2. We must be convinced as believers that covetous desires are the height of hypocrisy. We will have a hard time pointing out the selfishness in others by congratulating and rewarding our own selfishness. This heart of ours is deceitful and desperately wicked. Even Paul admitted, “I had not known lust, except the law had said, Thou shalt not covet” (Rom 7:7). Thomas Watson, an old Puritan writer, called covetousness “The mother sin”5 and showed how all ten commandments are underpinned by this most basic human fault. The breaking of each commandment is a covetous act done for some selfish gain.
I think it is no secret that our churches and our evangelistic efforts are often mere fronts for feeding our own ego. We have a innate desire to be seen and applauded that hounds us constantly. An older writer said, “The enemy whom the Christian combats is his own heart: for he is required to turn arms against himself. He must suspend all sentiments of self-love; he must become his own executioner, and, to use the ideas and expressions of Jesus Christ, he must actually deny himself.”6
If we are to bring the sinner to the place of repentance, in an age which denies moral obligation and exalts self-worth, we must give up our own selfish ambitions. It may be true that we can attract pagans by showing aggressive ambition, but we cannot bring them to repentance. If the cross is lifted up rather than ourselves, God will use us to bring men to himself.
3. We must be willing to accept the vilification which will come our way if we preach the need for repentance. We are seeing this kind of hatred for morality directed socially at the “religious right” and politically at conservatives, but I wonder if we find it directed at us purely because we speak for Christ? In Peter’s first epistle written to suffering Christians, he admonishes the believers in every chapter to accept suffering as Christians, not as law breakers, “for if you take it patiently, this is acceptable with God” (2:20). Since Christ has suffered for us, we are to “arm” ourselves “with the same mind” (4:1).
It was October 19, 1856, as Charles Spurgeon was preaching to twelve thousand people in Surrey Music Hall that someone yelled “Fire!”. Seven people died trying to escape the bogus alarm, and Spurgeon was terribly vilified as a “ranting charlatan.” After days of soul-searching and agony, Spurgeon emerged from the ordeal while walking with his wife in the garden, and said, “How foolish I have been! What does it matter what becomes of me if the Lord is glorified? If He is exalted, let Him do as He pleases with me. Oh, wifey, I see it all now.”7 That is the true evangelistic spirit that we find in the apostles throughout the book of Acts!

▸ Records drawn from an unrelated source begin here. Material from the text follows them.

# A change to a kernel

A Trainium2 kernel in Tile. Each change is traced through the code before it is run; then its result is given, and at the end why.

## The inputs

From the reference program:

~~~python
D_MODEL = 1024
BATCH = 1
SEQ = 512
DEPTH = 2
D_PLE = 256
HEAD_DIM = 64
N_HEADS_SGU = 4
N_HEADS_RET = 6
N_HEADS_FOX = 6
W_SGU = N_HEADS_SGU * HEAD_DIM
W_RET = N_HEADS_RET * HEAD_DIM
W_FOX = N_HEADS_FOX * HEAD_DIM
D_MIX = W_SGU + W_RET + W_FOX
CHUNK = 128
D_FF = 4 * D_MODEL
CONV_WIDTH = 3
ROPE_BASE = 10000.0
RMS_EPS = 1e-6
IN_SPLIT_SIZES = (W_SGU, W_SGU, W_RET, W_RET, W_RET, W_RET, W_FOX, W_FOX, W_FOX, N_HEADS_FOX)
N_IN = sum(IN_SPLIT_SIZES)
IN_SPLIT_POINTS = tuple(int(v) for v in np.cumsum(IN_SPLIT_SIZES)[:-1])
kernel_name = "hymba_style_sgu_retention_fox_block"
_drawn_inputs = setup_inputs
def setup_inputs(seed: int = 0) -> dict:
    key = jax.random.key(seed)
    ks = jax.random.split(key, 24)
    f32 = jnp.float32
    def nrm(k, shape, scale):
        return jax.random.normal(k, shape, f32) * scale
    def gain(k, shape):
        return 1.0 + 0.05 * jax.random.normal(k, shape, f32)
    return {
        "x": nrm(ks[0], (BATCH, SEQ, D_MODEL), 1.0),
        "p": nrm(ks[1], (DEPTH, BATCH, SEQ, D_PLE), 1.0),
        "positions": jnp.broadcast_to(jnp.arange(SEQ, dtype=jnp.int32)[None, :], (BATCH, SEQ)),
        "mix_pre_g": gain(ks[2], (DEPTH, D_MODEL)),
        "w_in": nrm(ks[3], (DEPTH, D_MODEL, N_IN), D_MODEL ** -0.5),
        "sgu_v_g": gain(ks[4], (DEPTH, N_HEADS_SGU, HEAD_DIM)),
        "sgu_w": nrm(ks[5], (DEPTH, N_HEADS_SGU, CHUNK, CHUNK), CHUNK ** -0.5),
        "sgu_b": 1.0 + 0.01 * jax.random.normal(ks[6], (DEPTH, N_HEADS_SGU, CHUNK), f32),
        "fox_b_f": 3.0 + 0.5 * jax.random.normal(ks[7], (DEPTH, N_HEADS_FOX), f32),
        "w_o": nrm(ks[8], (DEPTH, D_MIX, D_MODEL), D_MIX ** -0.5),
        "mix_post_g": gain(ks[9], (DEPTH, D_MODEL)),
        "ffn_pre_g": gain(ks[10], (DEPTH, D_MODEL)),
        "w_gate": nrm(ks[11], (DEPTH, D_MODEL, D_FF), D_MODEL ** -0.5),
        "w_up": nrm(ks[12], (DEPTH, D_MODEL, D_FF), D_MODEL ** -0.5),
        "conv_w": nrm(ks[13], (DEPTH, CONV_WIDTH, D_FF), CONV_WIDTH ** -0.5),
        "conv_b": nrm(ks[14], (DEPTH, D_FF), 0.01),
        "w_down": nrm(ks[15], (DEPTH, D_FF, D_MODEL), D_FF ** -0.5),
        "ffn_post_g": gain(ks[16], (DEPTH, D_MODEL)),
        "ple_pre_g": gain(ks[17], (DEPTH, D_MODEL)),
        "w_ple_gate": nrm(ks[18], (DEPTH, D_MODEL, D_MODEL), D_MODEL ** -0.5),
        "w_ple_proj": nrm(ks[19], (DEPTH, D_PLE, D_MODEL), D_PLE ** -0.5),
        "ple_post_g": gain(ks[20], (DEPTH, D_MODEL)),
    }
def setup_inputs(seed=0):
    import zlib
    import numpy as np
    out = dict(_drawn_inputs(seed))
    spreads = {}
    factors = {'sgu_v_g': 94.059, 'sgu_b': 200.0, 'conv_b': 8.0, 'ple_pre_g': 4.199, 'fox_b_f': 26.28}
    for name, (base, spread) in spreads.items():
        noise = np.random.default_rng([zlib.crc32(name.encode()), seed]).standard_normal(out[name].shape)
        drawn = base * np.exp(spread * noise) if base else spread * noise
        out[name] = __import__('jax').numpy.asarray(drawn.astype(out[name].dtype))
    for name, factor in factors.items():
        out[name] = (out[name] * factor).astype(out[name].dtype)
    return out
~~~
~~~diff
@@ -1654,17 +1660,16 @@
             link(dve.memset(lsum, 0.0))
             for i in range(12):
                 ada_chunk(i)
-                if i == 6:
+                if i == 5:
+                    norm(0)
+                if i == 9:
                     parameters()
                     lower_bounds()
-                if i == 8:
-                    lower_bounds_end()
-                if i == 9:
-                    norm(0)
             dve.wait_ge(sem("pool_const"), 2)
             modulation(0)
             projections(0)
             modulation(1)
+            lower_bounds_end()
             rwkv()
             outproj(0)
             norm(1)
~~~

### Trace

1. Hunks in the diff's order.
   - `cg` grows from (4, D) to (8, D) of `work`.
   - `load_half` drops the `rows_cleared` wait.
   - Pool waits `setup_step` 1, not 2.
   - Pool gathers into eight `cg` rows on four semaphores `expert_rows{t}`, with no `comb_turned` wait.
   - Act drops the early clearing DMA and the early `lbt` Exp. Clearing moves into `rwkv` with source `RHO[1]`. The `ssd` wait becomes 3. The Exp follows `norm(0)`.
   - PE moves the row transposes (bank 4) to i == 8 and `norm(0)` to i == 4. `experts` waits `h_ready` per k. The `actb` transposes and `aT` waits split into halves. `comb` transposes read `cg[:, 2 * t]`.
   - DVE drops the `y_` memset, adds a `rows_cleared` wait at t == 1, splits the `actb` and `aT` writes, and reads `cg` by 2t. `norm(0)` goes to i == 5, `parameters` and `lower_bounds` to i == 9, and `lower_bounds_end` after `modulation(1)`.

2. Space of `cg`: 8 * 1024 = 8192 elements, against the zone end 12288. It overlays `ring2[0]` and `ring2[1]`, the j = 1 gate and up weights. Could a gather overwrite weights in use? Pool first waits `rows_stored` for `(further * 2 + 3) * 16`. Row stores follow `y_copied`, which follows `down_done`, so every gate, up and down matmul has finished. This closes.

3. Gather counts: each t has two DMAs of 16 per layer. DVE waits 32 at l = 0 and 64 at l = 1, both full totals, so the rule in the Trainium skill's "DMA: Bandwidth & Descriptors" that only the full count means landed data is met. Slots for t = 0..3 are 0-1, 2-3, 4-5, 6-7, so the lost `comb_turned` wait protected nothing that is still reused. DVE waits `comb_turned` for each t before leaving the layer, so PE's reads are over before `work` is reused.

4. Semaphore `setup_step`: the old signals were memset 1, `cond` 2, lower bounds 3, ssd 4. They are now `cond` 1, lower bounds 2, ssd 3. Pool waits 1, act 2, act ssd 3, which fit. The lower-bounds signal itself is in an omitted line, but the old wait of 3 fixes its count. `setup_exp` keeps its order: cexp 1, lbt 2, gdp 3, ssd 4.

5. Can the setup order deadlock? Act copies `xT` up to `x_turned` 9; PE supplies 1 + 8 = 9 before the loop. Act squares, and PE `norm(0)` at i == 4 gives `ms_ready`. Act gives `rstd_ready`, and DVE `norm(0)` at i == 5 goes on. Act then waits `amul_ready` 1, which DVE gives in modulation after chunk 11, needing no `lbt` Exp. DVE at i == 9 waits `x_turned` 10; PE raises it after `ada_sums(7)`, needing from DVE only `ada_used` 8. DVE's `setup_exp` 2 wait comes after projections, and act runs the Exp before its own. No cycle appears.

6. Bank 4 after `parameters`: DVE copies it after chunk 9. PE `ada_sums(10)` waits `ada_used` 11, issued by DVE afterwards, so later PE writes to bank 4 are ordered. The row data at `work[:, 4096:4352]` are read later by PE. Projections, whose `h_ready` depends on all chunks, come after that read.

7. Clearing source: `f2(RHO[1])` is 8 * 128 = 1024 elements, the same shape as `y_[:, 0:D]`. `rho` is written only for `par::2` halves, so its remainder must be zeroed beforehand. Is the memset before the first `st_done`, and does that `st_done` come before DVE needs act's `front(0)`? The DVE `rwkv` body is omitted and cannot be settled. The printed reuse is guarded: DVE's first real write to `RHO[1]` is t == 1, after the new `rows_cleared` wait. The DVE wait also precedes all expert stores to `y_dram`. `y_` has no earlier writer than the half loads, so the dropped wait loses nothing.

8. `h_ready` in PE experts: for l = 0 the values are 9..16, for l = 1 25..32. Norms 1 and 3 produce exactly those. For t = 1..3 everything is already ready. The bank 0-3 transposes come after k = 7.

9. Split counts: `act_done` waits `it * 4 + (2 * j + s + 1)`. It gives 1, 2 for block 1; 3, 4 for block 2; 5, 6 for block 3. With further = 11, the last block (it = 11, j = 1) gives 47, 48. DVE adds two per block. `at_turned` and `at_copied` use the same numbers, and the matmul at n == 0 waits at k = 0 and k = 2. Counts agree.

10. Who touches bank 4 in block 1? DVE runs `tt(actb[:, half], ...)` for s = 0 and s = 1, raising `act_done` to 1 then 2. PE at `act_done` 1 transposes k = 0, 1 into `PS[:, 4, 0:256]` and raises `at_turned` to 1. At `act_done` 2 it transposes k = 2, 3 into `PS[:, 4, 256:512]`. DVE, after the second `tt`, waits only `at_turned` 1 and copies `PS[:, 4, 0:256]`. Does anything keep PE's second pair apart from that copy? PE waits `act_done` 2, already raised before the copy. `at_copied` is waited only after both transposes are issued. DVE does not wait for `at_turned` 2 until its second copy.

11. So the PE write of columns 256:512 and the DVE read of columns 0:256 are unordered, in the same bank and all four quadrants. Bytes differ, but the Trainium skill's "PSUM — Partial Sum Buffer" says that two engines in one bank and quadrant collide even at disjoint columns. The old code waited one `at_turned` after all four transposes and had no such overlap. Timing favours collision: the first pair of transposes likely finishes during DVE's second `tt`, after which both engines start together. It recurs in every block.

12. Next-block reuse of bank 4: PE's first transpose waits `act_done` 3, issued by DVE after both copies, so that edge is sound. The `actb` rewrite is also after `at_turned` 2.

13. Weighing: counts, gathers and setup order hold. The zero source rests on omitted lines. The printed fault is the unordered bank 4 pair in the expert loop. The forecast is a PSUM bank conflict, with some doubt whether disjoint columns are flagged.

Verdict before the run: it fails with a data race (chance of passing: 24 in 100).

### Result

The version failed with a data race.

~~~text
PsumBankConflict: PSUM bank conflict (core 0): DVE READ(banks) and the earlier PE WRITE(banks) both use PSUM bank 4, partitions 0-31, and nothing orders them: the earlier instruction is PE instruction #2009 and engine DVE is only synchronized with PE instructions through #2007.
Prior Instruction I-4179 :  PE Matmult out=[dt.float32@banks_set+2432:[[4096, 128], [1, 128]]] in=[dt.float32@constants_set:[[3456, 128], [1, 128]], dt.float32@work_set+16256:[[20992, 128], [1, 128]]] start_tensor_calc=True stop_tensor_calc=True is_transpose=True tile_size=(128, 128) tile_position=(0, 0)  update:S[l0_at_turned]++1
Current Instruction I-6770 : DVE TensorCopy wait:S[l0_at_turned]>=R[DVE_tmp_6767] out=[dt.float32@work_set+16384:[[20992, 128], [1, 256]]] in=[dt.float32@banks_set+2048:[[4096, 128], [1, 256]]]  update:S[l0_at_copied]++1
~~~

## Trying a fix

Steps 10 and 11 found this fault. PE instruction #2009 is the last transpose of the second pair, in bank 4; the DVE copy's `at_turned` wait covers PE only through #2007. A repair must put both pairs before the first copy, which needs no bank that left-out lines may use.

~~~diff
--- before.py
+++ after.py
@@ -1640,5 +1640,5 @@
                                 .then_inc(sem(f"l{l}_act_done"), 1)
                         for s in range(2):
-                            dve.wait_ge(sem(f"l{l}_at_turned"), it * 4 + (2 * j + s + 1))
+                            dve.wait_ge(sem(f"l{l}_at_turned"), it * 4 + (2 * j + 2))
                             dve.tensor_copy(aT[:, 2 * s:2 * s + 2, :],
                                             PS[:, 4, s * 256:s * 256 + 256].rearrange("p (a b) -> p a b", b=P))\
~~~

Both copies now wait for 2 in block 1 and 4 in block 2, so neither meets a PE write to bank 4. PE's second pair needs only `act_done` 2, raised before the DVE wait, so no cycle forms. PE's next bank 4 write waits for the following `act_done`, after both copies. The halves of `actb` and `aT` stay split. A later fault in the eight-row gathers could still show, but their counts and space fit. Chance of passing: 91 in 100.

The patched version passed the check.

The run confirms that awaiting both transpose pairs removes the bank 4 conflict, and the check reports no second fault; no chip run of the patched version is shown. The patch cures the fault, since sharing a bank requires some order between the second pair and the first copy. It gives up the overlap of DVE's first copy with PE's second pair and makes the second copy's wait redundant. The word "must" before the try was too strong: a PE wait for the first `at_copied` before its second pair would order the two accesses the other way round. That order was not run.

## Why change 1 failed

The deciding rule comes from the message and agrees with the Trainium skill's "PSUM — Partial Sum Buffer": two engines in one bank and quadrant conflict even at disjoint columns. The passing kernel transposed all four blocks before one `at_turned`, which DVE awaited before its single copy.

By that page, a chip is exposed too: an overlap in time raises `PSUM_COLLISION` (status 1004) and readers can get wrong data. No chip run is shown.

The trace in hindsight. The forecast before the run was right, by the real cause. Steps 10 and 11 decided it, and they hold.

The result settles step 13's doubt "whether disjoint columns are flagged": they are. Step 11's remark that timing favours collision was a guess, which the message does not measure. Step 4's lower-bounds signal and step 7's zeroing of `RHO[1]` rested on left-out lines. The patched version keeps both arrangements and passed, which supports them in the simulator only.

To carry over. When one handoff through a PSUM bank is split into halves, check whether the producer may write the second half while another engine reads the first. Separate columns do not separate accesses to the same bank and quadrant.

Our generation of believers may meet the Lord in the air! This generation of pagans has only one chance at salvation. We who love heaven more than earth, we who hate the garment spotted by the flesh, must have this kind of compassion, making a difference! That ministry of compassion must somehow convince the pagans that they are wrong, that only repentance from their selfish sins is acceptable before a holy God.
Notes: 1. Diogenes Allen, Christian Belief in a Postmodern World (Louisville: W/JKP, 1989) 106. 2. David Wells, No Place For Truth (Grand Rapids: Eerdmans, 1993) 268. 3. Ravi Zacharias, a tape series called Truth, Evangelism and the Postmodern Mind (May, 1998) tape 1. 4. Francis Schaeffer, True Spirituality (Wheaton: Tyndale, 1971) 127. 5. Thomas Watson, Exposition on the Shorter Catechism (downloaded from Banner of Truth, Edinburgh). 6. Jacques Saurin, “Christian Heroism,” Orations, IV (New York: Collier, 1902) 1752. 7. William J. Petersen, “Meet Charles and Susie Spurgeon” a chapter in a collection of short biographies called C.S. Lewis had a Wife, Catherine Marshall had a Husband (Wheaton: Tyndale House, 1985) 144.